# Prompt
Scan the records below for the line containing "place, time about 3050." and the line containing "of its own.". Copy both, plus every line between, exactly.

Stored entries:
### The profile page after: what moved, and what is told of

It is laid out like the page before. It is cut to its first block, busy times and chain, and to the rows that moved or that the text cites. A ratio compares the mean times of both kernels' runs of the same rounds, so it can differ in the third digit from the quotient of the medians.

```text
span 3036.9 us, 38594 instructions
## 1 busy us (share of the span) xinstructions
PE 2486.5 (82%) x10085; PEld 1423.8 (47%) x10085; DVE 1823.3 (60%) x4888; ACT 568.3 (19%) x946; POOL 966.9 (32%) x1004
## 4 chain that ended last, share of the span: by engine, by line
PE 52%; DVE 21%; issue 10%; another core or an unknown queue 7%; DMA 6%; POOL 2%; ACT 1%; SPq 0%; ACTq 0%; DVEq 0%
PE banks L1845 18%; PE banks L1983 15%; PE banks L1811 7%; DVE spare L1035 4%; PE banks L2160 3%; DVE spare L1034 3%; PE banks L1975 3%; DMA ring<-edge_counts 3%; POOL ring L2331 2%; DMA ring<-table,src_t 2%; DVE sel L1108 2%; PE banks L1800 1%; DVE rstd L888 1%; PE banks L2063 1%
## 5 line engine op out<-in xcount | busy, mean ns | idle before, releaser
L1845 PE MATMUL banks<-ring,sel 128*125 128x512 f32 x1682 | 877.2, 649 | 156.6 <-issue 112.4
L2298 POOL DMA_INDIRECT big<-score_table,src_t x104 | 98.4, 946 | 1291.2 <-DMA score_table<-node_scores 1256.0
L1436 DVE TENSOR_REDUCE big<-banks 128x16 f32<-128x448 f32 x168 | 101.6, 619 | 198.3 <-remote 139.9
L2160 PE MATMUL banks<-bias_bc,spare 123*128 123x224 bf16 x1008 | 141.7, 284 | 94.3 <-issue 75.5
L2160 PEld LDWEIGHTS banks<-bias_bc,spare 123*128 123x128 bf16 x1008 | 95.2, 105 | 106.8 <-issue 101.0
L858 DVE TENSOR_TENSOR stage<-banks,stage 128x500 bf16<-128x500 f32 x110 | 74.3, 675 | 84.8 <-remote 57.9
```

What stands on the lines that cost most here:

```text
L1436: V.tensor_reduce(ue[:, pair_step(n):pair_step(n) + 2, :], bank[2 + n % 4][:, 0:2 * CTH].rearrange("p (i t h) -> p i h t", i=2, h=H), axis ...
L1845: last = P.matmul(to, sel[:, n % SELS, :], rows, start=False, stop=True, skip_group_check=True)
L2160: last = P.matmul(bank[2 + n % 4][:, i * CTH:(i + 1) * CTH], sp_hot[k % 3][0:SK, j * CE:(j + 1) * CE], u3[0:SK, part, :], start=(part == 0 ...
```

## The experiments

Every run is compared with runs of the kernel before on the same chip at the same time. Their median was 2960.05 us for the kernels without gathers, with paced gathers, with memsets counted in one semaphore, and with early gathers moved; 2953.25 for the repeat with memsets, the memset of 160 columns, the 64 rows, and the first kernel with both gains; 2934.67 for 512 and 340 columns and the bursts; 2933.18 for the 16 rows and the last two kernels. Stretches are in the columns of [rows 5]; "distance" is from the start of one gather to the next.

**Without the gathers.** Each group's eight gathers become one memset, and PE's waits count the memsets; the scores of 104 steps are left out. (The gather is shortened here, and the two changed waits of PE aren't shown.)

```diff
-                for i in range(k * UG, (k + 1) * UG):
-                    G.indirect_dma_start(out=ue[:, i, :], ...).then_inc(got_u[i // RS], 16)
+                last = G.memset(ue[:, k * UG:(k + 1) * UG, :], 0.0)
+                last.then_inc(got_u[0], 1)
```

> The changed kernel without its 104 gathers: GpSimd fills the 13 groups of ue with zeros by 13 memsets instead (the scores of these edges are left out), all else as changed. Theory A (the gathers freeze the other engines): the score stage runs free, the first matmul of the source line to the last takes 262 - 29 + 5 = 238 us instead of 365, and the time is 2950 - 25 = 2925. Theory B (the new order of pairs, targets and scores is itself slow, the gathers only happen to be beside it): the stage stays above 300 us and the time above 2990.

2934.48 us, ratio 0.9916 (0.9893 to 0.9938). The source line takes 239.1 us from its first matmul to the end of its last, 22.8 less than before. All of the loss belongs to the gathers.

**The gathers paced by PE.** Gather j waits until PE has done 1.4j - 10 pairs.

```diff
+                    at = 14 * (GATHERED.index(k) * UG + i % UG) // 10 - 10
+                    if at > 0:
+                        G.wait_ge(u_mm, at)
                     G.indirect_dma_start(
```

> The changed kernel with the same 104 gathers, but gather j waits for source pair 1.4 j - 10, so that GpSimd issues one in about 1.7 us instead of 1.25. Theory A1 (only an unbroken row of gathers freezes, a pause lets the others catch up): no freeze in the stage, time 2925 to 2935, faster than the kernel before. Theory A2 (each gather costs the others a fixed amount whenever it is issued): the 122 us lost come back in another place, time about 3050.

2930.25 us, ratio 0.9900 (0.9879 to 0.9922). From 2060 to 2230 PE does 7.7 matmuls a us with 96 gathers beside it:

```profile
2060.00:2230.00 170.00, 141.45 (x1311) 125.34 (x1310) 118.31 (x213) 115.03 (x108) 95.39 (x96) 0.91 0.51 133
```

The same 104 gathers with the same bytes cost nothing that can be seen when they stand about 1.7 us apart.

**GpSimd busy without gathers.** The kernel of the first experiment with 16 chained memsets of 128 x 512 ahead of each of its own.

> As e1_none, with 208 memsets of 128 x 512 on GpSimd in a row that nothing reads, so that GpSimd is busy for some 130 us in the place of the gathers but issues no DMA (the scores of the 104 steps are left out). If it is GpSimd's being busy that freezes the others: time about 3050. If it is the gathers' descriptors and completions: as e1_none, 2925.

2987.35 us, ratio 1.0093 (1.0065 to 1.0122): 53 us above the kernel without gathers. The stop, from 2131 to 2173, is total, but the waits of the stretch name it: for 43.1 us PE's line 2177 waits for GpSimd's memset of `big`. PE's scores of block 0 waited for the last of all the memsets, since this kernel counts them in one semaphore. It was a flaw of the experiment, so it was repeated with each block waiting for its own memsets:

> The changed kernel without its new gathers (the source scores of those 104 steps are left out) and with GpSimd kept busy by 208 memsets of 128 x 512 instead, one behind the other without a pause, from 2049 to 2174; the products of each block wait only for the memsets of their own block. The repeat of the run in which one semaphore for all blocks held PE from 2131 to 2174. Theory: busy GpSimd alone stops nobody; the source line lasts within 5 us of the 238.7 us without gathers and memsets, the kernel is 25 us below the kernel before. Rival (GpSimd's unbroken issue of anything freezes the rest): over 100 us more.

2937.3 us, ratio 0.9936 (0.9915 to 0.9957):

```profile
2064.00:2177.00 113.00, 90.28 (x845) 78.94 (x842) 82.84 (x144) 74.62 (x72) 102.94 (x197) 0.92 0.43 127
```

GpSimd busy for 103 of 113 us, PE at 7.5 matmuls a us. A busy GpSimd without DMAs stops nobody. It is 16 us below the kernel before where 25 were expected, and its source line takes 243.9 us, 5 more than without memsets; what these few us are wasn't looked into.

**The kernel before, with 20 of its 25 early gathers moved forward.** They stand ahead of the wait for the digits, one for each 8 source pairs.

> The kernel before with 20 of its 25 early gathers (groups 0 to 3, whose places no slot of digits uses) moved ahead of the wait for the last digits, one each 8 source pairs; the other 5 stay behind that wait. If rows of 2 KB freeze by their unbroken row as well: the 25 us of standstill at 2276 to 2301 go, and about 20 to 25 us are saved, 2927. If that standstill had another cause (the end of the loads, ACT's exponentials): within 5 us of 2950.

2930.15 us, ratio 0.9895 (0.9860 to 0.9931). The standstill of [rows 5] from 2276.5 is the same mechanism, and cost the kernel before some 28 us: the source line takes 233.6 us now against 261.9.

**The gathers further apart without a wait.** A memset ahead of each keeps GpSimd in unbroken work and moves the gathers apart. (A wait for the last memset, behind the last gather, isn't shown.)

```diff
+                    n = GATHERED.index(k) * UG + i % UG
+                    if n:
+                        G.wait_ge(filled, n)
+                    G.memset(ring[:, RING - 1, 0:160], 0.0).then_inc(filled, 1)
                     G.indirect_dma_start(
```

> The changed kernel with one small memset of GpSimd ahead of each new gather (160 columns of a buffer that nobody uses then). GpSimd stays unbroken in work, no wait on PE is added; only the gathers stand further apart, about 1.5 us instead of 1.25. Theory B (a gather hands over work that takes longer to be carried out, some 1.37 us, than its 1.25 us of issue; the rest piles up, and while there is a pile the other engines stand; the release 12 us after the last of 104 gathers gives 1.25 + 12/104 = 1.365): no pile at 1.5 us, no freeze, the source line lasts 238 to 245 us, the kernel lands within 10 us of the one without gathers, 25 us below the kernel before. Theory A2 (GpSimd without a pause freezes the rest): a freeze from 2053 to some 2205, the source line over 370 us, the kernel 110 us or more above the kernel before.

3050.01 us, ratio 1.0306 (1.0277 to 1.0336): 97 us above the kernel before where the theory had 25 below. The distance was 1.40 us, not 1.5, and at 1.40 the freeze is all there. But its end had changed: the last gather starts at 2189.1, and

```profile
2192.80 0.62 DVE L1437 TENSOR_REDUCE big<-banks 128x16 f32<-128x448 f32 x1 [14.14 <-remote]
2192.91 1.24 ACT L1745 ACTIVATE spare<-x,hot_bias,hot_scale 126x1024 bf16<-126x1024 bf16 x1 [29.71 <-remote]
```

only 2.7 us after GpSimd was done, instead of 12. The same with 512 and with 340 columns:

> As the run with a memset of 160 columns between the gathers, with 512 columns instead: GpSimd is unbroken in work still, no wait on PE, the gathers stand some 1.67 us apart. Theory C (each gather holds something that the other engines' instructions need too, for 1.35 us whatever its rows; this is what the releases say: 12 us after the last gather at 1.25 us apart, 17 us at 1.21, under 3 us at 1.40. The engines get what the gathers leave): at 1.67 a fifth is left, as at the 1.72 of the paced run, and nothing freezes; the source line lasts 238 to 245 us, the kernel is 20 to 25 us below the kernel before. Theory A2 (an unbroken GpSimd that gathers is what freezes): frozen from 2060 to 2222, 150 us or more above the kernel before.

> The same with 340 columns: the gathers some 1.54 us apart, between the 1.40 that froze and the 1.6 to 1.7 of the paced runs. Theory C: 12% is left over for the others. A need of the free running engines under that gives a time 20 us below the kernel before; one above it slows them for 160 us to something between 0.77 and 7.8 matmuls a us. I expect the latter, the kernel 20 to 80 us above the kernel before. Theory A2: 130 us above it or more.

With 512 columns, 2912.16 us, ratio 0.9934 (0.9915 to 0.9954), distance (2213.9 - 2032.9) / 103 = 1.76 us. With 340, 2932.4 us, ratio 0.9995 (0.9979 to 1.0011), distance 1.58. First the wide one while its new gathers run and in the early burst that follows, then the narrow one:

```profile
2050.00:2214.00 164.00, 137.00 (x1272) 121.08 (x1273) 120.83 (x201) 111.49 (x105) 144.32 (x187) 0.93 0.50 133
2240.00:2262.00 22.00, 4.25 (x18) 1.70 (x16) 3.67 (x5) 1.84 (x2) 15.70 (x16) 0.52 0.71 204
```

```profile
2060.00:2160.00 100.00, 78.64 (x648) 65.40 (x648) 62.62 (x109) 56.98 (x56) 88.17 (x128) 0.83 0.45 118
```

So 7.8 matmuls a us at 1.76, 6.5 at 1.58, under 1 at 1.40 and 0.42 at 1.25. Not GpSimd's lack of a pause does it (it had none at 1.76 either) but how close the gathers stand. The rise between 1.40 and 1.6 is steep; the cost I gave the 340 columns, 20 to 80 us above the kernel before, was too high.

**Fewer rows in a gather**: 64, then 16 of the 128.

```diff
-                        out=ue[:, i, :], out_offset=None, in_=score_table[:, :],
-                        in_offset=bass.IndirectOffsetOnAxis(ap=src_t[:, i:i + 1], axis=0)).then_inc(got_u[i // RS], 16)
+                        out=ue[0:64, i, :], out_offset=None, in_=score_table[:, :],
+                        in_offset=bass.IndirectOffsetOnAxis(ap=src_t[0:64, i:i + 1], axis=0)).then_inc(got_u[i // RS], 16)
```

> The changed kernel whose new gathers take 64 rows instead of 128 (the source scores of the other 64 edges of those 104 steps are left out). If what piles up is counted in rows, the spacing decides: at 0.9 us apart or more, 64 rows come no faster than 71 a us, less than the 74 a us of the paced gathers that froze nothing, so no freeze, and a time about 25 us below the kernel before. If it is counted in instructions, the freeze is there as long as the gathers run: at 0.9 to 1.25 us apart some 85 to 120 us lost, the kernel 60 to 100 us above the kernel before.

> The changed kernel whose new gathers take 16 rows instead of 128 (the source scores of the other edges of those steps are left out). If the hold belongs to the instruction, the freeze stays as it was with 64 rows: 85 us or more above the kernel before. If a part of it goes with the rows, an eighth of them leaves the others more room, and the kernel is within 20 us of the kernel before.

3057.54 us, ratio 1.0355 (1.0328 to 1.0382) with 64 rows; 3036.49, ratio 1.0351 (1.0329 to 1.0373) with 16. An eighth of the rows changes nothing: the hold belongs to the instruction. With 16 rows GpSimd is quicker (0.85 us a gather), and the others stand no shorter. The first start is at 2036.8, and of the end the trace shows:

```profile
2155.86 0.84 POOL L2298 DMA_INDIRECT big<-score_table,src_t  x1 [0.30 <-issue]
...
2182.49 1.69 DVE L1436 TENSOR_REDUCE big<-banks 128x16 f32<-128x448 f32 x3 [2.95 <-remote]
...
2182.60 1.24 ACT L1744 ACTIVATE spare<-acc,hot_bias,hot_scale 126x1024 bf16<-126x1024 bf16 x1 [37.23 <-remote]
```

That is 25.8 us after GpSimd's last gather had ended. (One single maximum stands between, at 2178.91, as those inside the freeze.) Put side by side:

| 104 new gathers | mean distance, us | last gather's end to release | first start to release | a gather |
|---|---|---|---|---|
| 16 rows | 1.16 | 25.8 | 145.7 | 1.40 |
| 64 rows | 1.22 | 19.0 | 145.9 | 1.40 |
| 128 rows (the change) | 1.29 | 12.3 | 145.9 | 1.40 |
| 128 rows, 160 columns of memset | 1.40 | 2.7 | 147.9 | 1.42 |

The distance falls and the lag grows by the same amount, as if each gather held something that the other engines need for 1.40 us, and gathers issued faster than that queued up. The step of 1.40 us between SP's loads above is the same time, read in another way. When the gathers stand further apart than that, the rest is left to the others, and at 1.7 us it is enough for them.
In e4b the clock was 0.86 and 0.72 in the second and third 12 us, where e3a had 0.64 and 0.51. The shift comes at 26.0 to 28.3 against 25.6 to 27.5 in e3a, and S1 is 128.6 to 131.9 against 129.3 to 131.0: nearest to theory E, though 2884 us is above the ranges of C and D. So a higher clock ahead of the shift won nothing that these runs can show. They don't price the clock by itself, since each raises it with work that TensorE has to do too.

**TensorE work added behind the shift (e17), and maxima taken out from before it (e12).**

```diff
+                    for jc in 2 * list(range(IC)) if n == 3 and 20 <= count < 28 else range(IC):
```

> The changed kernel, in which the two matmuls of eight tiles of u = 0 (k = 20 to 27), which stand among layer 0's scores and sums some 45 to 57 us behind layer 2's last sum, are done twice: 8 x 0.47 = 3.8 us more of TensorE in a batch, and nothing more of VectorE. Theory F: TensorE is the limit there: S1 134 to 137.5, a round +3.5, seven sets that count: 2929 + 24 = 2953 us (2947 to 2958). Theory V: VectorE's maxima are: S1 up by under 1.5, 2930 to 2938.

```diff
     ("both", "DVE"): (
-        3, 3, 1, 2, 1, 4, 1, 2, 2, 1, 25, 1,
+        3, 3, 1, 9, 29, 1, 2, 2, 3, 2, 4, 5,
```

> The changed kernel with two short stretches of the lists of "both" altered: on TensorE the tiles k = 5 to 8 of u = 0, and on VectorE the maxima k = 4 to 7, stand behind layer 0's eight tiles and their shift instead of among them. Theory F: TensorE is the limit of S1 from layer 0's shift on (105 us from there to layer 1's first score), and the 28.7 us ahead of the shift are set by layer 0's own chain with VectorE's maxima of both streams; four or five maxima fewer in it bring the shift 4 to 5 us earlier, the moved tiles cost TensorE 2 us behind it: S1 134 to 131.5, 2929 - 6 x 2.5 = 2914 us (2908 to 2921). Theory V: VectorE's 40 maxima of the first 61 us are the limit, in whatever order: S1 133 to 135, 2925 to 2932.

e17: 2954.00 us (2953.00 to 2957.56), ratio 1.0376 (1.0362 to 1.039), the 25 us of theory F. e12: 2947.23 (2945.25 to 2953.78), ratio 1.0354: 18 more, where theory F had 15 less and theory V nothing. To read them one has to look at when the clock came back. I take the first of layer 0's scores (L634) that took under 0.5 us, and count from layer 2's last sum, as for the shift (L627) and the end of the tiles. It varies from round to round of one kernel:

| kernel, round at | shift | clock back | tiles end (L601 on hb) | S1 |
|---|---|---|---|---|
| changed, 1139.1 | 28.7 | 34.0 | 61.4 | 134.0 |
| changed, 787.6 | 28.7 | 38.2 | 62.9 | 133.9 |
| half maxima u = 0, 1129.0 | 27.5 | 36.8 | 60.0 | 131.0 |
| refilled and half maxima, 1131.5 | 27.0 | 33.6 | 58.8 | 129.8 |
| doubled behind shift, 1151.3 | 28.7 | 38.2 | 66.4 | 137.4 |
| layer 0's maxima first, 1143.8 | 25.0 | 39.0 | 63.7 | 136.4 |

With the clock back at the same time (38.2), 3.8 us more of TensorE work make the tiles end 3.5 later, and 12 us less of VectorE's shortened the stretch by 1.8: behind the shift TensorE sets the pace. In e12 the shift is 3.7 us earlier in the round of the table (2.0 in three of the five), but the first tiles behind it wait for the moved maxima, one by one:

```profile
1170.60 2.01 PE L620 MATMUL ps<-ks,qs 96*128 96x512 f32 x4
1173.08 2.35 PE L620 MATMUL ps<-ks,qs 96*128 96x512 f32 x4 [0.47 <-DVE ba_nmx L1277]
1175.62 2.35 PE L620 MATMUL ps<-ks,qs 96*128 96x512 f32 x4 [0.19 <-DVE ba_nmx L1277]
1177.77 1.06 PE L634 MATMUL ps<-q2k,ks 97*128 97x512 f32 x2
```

# Exercise result
> The changed kernel with the same 104 gathers, but gather j waits for source pair 1.4 j - 10, so that GpSimd issues one in about 1.7 us instead of 1.25. Theory A1 (only an unbroken row of gathers freezes, a pause lets the others catch up): no freeze in the stage, time 2925 to 2935, faster than the kernel before. Theory A2 (each gather costs the others a fixed amount whenever it is issued): the 122 us lost come back in another place, time about 3050.

2930.25 us, ratio 0.9900 (0.9879 to 0.9922). From 2060 to 2230 PE does 7.7 matmuls a us with 96 gathers beside it:

```profile
2060.00:2230.00 170.00, 141.45 (x1311) 125.34 (x1310) 118.31 (x213) 115.03 (x108) 95.39 (x96) 0.91 0.51 133
```

The same 104 gathers with the same bytes cost nothing that can be seen when they stand about 1.7 us apart.

**GpSimd busy without gathers.** The kernel of the first experiment with 16 chained memsets of 128 x 512 ahead of each of its own.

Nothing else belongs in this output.